The area planted to wheat in Australia may total 13.4 million hectares (33 million acres), from 13.7 million hectares estimated in March, Abares said. Total winter-crop output, including wheat, barley and canola, may total 38.5 million tons in 2012-2013, compared with 45.5 million tons a year earlier, the bureau said.
“Winter-crop production will be reliant on timely rainfall over winter and spring, particularly in Western Australia and some eastern cropping areas where sandy soils have lower water-holding capacity,” the bureau’s acting Executive Director Kim Ritman said in a separate statement.
Wheat output in Western Australia may be 8.7 million tons, down from 11.7 million tons last year, said Abares. Production in New South Wales, the second-biggest grower, may decline 13 percent to 6.9 million tons, it said. The country produced 21.8 million tons in 2009-2010, according to Abares data.
Cotton production in Australia, set to be the second-biggest exporter, may reach 1.05 million tons compared with 1.075 million tons forecast in March, the bureau said. The harvest was a record 1.08 million tons last year.
Prices of cotton have slumped 24 percent this year on concerns that Europe’s debt woes and a faltering world economy will erode demand, and on signs supply will be ample.
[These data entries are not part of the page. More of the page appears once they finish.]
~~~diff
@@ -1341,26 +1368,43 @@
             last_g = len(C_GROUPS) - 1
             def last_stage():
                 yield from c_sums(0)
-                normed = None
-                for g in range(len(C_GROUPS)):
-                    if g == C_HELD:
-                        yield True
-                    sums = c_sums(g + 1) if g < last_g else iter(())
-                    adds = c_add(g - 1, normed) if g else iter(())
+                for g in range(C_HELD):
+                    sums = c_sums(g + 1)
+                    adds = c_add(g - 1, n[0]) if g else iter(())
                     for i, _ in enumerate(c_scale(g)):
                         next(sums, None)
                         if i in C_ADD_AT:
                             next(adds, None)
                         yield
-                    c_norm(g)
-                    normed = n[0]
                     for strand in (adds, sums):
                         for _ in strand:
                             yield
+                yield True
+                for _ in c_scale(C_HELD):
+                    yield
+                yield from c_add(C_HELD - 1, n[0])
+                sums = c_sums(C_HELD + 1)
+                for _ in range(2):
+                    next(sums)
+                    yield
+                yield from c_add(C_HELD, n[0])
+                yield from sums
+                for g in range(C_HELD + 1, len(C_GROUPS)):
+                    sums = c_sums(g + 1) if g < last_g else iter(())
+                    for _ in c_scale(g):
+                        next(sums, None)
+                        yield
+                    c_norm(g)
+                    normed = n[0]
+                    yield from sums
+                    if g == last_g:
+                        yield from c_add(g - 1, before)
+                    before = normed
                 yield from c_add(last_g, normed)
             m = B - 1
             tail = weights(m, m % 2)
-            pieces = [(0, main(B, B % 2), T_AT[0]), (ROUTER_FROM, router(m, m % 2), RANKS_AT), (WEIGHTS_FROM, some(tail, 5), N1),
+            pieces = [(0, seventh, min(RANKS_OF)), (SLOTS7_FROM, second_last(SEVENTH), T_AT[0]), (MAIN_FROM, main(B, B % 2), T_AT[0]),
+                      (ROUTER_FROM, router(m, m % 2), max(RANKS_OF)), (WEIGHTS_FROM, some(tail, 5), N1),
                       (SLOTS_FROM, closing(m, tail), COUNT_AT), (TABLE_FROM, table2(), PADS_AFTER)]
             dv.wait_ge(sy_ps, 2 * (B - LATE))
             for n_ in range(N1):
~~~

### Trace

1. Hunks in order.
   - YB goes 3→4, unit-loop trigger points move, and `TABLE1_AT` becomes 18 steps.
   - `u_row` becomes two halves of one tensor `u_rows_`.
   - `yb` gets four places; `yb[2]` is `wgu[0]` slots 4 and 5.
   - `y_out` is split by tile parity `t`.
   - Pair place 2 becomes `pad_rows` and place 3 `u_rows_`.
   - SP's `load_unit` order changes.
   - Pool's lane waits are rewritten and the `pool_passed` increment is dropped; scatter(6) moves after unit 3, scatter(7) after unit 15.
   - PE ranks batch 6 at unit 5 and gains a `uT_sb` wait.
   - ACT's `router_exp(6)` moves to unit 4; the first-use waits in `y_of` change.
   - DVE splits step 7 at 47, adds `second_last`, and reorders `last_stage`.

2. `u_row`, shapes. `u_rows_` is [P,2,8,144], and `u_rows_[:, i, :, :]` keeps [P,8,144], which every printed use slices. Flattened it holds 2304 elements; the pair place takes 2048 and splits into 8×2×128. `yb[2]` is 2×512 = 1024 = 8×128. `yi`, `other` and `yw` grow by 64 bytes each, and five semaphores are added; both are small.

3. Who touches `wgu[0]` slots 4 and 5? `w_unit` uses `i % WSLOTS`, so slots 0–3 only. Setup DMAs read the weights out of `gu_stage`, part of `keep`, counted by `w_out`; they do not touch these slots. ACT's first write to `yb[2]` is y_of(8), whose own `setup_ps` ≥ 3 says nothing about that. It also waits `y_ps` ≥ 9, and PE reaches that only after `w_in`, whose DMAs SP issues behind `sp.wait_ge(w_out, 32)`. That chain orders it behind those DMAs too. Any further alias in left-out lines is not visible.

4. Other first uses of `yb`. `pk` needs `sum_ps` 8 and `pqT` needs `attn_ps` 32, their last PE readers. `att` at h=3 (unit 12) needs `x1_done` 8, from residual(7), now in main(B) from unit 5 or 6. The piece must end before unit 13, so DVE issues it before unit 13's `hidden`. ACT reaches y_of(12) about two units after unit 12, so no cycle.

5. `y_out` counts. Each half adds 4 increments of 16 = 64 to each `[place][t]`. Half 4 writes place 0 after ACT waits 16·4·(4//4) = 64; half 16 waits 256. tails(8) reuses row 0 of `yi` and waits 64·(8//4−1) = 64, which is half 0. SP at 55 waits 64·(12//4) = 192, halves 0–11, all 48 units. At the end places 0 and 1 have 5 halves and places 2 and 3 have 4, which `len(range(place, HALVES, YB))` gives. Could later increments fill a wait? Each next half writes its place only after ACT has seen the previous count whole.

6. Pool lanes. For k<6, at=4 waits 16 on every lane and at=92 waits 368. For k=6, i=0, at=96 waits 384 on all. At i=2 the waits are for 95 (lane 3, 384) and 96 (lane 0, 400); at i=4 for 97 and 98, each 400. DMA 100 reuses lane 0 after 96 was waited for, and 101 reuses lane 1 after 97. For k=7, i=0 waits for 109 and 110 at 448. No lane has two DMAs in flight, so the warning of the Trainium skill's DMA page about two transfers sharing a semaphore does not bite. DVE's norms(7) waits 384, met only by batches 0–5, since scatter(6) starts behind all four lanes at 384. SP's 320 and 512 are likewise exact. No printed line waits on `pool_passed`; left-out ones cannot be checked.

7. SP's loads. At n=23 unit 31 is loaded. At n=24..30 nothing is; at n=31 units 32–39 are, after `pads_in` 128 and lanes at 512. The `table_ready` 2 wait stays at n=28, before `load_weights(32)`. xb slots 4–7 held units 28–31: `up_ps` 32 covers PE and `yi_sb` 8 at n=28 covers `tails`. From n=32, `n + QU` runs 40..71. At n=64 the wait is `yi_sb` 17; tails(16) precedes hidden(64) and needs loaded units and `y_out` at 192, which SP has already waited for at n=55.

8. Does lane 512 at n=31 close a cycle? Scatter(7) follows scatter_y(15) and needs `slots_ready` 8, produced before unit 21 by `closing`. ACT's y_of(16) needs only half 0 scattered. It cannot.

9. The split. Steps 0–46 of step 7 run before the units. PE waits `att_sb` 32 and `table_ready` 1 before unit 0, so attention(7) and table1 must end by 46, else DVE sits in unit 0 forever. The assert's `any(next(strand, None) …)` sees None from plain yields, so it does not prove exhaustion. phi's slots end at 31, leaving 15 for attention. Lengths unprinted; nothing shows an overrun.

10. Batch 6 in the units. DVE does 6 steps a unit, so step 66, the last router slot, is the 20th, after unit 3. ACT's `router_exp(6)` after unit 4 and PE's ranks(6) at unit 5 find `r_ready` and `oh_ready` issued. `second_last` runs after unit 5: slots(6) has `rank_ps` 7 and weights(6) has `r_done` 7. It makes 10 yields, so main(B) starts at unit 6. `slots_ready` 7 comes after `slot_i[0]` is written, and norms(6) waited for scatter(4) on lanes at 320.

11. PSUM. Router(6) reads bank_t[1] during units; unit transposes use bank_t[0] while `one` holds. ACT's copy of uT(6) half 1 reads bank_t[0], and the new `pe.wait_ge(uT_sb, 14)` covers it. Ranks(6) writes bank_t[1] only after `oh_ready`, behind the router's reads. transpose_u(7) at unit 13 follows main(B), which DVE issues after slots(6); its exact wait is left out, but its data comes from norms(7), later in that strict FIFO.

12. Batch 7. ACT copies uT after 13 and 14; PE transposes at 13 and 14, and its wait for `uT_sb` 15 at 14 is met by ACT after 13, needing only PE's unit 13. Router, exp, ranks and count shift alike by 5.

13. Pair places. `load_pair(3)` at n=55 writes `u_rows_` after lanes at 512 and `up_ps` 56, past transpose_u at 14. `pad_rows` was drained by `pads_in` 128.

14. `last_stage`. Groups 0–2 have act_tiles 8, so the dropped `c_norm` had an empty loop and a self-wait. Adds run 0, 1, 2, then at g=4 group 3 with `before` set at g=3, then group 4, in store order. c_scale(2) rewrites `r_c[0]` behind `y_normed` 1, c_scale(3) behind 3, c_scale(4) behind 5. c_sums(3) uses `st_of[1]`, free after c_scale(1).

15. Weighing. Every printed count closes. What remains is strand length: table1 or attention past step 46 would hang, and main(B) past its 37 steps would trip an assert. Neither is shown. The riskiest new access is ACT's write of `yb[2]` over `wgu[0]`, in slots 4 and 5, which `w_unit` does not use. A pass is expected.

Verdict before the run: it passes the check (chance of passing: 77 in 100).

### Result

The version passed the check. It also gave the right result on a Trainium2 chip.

Global stockpiles on July 31, 2013, may total 74.51 million bales of 480 pounds each, up from 73.75 million bales projected in May, the USDA said.
The country’s canola production is forecast at 2.94 million tons, up from 2.93 million tons forecast in March, Abares said. Output may total 2.97 million tons in 2012-2013, the Australian Oilseeds Federation said May 16.
The bureau cut its forecast for barley production to 7.3 million tons from 9 million tons estimated in March.